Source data
==================================================

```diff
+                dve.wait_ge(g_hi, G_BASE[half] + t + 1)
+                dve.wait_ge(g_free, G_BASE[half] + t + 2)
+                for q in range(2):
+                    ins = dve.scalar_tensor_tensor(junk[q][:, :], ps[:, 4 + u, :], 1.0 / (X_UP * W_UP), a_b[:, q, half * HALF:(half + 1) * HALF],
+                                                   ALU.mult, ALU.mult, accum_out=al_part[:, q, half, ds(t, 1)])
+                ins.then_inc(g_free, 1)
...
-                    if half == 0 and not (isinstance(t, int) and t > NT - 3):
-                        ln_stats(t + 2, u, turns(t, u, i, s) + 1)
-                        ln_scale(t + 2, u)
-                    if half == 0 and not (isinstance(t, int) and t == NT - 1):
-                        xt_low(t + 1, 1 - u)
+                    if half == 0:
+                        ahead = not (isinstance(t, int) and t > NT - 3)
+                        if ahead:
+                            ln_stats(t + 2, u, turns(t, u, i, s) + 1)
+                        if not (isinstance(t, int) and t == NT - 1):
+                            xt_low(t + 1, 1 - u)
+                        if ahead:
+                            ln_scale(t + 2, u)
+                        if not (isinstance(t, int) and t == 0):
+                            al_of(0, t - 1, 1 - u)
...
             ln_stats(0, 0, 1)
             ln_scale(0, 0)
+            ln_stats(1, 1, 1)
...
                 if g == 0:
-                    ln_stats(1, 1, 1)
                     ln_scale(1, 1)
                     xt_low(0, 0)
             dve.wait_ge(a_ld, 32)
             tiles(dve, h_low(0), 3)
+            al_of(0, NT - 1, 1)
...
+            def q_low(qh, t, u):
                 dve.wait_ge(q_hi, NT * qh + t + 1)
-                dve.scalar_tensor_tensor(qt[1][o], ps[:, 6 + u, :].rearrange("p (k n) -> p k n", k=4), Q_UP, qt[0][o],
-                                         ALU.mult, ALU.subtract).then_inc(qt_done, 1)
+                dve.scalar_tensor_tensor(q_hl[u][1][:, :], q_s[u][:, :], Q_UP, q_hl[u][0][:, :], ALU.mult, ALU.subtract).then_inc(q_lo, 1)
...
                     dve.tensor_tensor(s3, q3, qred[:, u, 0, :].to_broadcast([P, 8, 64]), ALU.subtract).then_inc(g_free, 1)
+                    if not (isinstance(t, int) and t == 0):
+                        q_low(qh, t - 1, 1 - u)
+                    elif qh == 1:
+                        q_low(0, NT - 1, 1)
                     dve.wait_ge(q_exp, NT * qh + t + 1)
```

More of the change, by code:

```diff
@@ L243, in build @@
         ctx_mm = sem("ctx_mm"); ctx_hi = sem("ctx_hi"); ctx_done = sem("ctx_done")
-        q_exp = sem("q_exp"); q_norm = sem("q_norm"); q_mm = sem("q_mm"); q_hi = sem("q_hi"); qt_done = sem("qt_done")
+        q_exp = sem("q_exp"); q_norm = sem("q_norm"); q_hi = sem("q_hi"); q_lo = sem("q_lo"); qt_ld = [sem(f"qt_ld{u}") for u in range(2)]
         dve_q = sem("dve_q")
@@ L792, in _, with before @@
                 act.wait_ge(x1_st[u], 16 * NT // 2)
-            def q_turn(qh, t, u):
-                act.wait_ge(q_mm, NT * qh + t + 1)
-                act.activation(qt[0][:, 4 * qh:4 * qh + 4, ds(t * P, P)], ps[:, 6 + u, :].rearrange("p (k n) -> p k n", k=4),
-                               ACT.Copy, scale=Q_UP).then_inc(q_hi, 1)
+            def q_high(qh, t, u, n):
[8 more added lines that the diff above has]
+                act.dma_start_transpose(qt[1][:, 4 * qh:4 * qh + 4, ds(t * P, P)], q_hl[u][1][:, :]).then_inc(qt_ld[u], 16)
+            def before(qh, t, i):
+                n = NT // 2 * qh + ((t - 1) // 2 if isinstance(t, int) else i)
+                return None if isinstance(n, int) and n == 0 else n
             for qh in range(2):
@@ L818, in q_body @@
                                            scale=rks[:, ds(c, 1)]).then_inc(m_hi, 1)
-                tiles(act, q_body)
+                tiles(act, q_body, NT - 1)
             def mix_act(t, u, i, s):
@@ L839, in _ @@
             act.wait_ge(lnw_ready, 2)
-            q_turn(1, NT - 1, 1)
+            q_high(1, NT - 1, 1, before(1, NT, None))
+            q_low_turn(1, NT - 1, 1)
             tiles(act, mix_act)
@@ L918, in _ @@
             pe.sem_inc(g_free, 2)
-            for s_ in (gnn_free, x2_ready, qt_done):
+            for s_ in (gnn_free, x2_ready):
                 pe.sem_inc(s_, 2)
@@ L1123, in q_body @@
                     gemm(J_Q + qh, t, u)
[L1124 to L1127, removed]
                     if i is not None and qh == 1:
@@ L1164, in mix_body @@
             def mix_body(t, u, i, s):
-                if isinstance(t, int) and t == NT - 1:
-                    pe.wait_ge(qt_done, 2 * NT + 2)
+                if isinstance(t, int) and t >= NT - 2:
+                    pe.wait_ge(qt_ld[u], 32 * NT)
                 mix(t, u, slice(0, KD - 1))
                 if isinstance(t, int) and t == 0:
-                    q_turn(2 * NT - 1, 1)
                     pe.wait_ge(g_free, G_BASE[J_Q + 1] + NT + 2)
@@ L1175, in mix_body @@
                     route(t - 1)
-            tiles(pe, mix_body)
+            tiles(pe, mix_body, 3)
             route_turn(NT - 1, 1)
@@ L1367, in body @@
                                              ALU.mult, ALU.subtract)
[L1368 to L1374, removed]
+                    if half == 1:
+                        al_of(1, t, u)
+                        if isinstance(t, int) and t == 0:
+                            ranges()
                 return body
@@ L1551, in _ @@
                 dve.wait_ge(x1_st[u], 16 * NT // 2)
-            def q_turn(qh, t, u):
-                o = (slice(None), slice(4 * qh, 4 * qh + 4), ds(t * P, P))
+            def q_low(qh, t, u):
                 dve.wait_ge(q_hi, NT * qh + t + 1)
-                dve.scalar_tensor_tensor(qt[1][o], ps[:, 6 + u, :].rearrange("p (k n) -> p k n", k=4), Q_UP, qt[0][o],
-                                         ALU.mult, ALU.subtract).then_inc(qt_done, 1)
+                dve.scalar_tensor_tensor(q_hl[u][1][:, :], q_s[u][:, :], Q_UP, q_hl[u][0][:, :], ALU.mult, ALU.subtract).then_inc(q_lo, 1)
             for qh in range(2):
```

==================================================

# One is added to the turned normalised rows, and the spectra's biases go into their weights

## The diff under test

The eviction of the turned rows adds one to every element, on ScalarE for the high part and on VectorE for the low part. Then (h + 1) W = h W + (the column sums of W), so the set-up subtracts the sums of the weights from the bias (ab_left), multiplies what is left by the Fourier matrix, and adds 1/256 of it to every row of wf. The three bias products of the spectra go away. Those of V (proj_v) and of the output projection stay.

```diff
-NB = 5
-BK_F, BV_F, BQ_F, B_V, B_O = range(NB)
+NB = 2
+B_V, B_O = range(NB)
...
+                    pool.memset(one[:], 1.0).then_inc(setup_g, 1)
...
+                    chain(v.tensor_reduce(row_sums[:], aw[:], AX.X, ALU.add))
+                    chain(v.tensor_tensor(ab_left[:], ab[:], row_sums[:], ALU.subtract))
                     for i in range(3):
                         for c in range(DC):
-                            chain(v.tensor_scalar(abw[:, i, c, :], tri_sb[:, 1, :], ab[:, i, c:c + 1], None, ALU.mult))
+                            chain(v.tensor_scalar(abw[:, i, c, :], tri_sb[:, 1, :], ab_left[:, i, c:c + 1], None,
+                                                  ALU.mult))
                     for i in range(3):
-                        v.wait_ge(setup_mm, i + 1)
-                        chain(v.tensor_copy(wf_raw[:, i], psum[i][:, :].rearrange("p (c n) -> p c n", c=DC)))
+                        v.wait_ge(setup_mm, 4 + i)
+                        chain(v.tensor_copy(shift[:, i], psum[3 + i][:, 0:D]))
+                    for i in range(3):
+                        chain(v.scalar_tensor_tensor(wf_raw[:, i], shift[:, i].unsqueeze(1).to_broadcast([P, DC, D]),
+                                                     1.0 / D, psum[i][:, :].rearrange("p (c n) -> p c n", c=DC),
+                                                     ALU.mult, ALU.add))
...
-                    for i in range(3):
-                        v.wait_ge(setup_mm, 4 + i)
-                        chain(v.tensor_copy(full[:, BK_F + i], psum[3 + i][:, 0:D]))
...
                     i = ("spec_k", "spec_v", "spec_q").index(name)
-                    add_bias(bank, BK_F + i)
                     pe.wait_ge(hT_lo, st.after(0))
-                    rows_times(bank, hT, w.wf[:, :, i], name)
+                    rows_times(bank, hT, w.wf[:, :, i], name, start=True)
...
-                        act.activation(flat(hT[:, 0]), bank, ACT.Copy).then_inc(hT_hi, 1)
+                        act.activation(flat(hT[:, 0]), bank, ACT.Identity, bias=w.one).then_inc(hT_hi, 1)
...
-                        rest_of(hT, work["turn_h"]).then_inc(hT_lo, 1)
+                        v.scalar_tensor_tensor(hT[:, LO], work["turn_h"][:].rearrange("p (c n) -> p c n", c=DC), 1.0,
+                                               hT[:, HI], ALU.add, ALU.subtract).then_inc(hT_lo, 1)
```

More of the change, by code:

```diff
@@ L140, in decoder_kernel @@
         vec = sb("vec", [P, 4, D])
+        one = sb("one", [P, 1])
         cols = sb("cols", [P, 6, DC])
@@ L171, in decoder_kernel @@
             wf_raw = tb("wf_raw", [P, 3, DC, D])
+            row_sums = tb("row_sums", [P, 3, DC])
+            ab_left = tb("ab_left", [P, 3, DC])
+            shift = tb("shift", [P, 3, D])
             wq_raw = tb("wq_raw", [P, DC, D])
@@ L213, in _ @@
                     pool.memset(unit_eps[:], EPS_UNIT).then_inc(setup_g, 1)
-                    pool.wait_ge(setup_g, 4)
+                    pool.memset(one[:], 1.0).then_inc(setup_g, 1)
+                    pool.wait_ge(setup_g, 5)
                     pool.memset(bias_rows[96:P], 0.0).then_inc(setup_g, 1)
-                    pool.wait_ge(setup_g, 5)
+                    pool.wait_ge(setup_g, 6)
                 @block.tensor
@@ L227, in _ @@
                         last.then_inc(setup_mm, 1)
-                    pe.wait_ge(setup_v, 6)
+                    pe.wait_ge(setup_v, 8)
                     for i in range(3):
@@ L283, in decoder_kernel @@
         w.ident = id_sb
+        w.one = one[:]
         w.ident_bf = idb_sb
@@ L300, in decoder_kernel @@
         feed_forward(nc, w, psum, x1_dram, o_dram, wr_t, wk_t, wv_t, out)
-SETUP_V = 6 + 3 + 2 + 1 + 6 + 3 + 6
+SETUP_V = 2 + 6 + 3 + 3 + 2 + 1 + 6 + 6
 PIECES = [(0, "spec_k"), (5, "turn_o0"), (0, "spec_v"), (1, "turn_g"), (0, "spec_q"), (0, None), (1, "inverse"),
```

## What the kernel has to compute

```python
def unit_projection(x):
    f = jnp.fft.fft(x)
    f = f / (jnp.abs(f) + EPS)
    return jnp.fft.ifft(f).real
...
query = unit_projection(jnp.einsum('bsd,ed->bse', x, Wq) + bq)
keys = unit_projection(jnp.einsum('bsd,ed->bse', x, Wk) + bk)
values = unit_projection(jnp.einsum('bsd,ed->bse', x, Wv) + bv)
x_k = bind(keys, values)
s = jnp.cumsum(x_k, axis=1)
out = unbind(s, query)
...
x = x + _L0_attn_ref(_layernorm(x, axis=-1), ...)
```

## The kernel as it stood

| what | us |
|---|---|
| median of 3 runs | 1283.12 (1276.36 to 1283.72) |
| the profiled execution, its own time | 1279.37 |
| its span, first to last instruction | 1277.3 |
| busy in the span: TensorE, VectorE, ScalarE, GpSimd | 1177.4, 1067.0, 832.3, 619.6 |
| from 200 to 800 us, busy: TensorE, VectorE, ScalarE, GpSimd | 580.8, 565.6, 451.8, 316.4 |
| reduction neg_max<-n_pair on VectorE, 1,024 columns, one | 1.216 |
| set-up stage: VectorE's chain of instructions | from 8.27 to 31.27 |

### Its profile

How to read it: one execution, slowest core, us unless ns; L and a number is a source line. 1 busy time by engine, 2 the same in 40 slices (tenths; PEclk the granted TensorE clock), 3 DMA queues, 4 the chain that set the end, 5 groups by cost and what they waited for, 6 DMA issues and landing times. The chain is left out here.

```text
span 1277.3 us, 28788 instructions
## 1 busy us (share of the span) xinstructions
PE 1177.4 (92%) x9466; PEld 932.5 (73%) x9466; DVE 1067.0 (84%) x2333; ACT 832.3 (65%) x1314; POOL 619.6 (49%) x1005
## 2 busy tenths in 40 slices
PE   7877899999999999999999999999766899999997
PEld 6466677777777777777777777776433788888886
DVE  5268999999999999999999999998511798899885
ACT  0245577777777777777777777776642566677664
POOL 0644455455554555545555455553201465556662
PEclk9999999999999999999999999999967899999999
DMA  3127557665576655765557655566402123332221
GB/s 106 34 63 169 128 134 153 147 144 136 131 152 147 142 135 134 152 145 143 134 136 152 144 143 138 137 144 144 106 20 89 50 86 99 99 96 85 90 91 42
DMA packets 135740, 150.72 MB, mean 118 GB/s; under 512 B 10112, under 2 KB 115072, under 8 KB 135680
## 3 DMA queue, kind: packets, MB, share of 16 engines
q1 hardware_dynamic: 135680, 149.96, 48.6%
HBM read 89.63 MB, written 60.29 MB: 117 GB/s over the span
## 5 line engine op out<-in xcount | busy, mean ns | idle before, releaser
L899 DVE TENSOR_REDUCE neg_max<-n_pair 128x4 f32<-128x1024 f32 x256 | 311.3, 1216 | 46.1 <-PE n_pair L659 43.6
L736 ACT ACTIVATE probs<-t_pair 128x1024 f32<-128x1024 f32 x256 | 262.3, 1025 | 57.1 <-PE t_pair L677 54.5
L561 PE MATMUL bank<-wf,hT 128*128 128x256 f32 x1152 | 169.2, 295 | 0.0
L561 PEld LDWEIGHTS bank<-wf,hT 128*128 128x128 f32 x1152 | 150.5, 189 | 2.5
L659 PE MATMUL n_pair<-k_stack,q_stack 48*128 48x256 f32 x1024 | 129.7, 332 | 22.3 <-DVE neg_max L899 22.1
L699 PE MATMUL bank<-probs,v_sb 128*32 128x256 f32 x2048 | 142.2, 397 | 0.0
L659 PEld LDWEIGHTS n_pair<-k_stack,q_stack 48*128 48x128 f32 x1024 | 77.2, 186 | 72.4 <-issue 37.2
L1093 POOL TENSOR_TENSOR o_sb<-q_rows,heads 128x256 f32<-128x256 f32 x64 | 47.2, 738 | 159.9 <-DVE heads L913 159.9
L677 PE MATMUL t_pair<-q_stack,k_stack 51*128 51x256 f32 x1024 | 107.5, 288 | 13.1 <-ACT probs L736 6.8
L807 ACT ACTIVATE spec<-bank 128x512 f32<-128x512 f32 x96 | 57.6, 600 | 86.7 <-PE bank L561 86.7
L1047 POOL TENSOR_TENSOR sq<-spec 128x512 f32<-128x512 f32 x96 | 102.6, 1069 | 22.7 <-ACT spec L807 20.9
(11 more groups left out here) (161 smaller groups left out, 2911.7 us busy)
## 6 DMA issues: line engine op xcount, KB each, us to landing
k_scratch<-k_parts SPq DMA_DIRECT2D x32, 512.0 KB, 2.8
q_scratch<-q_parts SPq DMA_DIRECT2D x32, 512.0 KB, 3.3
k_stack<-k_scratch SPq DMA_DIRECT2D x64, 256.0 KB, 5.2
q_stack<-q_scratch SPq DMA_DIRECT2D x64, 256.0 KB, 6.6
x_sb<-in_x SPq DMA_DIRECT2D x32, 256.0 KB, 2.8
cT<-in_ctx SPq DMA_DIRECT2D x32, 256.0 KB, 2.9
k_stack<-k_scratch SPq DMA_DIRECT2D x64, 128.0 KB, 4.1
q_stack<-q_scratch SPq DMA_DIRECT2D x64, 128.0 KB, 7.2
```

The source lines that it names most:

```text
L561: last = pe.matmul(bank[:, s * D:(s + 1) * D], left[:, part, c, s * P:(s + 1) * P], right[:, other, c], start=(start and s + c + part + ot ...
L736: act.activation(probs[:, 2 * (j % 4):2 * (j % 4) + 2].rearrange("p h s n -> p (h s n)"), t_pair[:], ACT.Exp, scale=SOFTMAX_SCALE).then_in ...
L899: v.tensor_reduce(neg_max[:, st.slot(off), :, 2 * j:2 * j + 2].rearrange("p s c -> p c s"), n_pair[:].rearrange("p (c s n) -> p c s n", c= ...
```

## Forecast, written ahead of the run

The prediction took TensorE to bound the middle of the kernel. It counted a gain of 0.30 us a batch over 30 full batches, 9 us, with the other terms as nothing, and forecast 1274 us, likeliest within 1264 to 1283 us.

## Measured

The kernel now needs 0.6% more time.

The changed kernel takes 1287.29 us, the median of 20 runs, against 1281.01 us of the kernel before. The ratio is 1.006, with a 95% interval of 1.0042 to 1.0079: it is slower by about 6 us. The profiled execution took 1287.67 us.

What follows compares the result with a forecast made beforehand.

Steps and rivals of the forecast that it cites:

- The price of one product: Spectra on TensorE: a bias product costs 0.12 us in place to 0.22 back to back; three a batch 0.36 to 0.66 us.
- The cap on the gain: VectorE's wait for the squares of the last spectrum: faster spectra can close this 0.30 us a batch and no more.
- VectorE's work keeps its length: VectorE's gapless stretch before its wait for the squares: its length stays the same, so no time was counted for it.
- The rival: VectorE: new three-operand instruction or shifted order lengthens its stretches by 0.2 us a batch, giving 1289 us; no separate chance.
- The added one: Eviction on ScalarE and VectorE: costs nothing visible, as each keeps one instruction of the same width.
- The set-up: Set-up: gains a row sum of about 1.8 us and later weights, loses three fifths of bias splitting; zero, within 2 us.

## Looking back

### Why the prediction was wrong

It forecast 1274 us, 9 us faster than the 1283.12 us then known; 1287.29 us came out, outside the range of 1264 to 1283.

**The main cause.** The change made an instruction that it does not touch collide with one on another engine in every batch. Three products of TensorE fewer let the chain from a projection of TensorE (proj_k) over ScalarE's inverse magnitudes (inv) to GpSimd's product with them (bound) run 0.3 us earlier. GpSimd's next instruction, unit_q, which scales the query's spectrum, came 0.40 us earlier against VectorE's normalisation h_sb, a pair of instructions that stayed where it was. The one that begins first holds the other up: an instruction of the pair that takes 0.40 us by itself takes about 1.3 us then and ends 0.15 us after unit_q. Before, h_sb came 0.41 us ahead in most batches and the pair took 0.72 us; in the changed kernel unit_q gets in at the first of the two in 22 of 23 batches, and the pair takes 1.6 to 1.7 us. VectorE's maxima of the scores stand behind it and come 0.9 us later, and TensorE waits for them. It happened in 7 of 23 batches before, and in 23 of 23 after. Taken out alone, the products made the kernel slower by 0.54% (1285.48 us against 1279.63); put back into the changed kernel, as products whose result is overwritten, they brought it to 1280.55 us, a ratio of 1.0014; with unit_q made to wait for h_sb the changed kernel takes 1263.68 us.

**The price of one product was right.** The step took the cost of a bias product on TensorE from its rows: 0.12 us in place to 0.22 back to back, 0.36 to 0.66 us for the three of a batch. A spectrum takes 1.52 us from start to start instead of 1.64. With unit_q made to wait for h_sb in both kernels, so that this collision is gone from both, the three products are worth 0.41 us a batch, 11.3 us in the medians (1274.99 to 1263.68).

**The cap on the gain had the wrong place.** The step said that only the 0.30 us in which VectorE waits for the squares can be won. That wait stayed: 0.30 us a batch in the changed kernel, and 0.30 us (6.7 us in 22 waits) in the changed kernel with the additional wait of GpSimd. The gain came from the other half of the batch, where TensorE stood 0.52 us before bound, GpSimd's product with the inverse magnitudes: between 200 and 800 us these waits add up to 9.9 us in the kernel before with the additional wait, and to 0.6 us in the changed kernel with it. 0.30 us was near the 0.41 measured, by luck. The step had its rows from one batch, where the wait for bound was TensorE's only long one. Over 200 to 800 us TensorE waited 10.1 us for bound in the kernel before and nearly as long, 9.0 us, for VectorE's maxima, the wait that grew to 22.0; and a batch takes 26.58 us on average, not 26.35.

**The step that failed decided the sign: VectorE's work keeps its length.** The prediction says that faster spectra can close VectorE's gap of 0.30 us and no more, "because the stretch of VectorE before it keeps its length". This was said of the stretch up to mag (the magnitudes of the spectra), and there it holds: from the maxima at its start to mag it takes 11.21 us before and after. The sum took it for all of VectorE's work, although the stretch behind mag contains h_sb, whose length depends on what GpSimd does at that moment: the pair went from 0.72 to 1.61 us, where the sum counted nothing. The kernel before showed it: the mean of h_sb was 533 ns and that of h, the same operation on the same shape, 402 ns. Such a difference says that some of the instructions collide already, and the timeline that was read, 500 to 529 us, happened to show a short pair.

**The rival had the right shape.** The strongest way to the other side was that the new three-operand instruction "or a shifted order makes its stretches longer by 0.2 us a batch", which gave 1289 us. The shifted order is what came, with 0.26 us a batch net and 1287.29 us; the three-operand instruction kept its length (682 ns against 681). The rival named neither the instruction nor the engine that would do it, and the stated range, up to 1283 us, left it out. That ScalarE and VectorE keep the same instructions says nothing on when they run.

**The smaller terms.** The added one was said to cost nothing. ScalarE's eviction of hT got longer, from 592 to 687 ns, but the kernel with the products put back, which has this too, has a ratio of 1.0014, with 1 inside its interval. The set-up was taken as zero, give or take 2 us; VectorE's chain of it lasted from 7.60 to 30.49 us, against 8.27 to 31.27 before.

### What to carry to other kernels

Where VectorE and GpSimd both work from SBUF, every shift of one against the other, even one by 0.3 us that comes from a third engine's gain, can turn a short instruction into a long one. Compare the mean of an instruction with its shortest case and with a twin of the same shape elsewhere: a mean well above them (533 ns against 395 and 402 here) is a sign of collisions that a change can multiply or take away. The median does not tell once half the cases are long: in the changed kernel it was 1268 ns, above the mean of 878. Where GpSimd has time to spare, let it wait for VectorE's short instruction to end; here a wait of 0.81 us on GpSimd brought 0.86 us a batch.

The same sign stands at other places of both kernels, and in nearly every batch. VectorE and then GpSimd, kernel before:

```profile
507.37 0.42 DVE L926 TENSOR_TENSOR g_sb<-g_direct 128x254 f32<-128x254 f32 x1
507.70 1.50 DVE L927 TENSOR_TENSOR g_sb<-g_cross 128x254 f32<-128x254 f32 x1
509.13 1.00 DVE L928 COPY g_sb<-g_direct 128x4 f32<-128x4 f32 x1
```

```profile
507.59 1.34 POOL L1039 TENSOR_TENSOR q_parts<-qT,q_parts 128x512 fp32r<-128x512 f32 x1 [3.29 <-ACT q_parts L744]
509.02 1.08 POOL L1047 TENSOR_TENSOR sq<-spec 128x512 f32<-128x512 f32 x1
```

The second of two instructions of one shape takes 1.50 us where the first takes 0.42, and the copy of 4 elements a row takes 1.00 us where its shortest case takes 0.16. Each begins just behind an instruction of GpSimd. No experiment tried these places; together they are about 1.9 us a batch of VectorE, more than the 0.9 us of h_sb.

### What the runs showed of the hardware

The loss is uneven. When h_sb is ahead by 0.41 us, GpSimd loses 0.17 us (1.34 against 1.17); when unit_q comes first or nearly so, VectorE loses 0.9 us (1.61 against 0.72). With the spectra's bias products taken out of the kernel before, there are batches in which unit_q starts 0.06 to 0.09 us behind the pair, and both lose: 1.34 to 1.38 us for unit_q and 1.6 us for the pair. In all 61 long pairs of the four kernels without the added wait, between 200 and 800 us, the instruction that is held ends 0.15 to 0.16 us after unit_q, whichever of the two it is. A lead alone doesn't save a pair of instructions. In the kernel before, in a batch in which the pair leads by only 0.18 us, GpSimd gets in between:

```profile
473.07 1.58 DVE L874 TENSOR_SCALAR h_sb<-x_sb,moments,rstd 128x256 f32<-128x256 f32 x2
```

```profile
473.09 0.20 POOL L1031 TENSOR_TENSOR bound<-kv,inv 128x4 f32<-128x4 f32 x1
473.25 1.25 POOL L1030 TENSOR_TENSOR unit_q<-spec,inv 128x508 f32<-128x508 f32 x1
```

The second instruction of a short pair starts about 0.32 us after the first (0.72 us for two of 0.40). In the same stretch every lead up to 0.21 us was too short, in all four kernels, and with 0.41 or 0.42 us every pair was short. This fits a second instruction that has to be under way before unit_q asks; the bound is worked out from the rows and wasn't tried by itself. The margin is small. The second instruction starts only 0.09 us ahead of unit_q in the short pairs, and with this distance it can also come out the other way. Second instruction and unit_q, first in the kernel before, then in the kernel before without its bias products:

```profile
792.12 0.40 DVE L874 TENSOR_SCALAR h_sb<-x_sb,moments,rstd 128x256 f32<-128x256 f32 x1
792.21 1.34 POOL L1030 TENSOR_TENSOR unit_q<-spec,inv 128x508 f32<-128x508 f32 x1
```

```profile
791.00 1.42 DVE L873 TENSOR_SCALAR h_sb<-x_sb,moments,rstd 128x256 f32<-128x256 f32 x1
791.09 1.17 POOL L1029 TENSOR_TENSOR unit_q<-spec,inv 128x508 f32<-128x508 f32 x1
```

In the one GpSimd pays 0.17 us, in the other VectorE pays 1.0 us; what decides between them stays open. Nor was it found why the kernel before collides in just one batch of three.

==================================================

TO DO — Search the data above for the word "removed" and show every line that has it.

EXERCISE SOLUTION —
[L1124 to L1127, removed]
[L1368 to L1374, removed]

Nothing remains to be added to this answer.